Just how hard sponge diving is was illustrated by the only new enterprise on the waterfront. It was so new that it was not yet finished, and consisted only of masonry walls rising mysteriously around a couple of sunken bathtubs and a wire mesh fence. The walls grew at impressive speed, for there is no Southern languor in Florida building projects, and on the third day, the smaller tub contained a little alligator.
The whole affair was under the supervision, and seemingly the ownership, of a dark, wiry young man who was eager to explain its purposes. “Going to rassle gators. It’s easier than diving.”

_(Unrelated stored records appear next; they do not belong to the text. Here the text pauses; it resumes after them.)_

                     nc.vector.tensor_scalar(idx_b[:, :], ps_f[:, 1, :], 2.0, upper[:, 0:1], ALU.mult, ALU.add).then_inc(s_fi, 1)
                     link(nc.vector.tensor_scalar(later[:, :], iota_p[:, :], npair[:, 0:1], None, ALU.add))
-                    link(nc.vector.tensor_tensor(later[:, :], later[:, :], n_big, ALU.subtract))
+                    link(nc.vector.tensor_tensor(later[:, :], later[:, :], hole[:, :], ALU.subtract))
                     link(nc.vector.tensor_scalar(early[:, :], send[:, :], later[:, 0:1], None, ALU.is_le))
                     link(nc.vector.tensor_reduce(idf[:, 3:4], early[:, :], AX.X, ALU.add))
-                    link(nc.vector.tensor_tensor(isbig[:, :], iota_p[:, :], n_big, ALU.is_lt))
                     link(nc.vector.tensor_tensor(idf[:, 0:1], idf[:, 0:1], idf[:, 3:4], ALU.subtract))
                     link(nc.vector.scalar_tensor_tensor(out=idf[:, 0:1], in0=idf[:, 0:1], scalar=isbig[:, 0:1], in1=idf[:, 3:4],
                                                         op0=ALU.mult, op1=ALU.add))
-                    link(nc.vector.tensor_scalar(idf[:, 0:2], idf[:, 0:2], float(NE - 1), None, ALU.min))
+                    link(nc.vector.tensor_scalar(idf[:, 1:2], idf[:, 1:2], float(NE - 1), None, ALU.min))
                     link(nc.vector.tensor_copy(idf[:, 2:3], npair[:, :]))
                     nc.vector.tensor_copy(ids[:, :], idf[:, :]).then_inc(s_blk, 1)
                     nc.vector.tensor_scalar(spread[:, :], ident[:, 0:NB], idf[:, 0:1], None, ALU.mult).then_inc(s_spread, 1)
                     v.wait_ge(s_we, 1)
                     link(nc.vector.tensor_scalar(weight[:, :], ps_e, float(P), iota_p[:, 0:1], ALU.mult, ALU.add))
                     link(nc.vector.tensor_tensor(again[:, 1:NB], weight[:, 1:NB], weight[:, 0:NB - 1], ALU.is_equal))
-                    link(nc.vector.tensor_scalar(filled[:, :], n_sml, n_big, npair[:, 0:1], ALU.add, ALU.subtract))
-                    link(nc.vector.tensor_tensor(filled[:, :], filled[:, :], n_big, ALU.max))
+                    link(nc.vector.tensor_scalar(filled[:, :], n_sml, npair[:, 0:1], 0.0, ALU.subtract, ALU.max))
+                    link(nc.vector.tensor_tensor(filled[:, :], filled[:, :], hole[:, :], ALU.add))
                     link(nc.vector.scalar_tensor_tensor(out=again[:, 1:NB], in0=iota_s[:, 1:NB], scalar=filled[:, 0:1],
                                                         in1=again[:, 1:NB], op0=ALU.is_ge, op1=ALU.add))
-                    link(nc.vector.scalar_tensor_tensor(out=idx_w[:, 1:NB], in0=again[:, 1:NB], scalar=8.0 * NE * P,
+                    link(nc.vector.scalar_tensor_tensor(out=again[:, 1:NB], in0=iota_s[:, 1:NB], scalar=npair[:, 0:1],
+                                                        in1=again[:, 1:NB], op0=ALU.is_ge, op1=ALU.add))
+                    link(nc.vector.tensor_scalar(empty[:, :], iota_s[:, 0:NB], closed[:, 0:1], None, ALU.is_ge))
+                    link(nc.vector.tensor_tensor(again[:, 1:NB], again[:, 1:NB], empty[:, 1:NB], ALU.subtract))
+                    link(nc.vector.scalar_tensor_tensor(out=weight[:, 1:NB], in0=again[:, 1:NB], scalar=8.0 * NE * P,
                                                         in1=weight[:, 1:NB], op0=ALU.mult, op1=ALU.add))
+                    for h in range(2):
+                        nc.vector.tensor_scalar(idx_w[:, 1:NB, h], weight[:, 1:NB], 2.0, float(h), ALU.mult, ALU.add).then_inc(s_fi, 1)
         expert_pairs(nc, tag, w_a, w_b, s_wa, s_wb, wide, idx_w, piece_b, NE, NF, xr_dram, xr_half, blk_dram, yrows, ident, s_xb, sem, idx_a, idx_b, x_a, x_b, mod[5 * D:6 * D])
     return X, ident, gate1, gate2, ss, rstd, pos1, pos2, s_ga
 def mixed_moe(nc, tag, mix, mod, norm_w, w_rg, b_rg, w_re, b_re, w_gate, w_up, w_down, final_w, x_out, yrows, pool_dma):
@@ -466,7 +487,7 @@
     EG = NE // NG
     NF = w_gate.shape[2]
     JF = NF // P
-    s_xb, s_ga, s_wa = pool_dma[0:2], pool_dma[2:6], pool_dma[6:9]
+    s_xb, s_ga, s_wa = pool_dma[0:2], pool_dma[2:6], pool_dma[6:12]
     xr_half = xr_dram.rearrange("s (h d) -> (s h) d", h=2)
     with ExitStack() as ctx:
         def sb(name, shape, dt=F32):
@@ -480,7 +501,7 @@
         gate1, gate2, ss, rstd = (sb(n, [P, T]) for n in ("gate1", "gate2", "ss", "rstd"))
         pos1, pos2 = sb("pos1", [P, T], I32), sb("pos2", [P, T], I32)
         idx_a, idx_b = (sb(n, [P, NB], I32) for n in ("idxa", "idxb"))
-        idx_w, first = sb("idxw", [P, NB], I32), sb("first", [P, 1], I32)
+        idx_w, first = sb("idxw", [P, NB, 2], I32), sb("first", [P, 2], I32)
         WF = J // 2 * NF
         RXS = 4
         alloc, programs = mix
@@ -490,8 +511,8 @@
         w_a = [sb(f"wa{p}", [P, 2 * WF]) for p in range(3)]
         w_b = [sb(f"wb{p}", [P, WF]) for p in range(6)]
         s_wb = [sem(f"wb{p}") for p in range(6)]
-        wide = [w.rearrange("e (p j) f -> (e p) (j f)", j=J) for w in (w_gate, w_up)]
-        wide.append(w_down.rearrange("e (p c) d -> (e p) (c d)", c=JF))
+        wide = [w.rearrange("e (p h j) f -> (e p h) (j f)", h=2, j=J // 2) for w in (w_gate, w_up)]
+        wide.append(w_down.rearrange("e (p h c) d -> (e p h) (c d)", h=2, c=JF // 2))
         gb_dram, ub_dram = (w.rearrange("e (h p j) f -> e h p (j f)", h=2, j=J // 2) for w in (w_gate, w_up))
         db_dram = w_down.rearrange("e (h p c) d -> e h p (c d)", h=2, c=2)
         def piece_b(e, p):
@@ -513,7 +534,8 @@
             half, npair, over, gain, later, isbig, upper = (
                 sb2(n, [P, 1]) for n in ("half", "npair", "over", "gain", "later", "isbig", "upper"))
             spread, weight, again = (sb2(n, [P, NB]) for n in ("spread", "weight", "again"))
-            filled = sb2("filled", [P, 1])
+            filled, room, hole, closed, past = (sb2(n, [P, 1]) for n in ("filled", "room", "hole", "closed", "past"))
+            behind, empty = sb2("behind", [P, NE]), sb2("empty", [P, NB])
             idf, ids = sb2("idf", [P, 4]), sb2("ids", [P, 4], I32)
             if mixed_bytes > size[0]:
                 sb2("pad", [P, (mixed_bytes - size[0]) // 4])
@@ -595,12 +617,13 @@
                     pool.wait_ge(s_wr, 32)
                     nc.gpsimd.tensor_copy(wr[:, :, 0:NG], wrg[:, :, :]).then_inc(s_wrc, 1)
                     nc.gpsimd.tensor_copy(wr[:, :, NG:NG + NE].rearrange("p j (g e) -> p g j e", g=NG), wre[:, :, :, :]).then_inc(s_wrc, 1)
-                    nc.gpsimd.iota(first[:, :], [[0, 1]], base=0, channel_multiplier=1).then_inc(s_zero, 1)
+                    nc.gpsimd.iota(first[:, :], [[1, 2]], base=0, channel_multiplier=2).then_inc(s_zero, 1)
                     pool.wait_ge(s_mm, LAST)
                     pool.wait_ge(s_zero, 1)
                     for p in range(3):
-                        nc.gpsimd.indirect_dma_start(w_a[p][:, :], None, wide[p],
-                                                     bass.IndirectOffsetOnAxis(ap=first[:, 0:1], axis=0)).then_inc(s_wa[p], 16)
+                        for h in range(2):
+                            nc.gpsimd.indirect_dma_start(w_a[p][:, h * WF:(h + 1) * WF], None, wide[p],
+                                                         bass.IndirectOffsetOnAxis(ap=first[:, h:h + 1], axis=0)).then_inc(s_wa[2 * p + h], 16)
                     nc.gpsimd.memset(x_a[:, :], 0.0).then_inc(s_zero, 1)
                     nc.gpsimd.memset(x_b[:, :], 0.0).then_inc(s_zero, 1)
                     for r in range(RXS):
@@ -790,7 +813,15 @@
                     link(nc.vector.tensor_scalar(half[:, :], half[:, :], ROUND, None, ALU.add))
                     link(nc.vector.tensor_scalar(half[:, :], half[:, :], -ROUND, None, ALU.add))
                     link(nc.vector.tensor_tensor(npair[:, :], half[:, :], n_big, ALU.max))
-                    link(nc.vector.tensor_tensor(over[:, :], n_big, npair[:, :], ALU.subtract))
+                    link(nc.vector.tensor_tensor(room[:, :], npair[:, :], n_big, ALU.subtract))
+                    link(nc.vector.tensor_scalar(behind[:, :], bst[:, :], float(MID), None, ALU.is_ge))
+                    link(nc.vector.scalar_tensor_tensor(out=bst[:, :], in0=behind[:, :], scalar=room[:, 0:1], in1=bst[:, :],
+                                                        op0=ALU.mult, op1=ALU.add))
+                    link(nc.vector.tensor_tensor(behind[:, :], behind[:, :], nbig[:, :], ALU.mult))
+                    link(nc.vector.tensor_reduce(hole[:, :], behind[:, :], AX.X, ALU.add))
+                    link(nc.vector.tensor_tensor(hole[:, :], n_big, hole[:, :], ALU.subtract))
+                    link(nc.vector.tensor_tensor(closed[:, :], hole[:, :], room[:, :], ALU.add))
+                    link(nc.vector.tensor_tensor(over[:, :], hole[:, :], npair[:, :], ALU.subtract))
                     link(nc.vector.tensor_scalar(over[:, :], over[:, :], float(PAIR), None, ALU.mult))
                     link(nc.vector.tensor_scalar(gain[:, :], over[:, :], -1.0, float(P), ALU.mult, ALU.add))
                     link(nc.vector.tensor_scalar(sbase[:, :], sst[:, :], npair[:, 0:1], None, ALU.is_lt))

Specifically, he complained of walking against the current at an angle of 45 degrees. A wearing business, he said, but necessary because a diver moving with the current cannot see the sponges through the grass and weed flattened over them. Sharks he dismissed as a trifle. “The navy has never found a good shark deterrent.” Tarpon Springs is very conscious of the deficiencies of the navy. “You know what the Greeks use? Ordinary household vinegar. I was never bothered by sharks. But diving’s hard work. I made a stake at it, and now I’m going to try the gators. I’ve got a big one coming in a couple more days. This place needs a little variety.”
He looked down Dodecanese Street, which contained, at the moment, a number of elderly Greeks and a busload of soft-voiced, slowmoving, distinctly-middle-aged tourists. He himself and the yellowhaired exhibition diver were the only people in sight under the age of fifty. His resolute expression became a trifle wistful. “I hope it goes. In some ways, this is kind of a strange town.”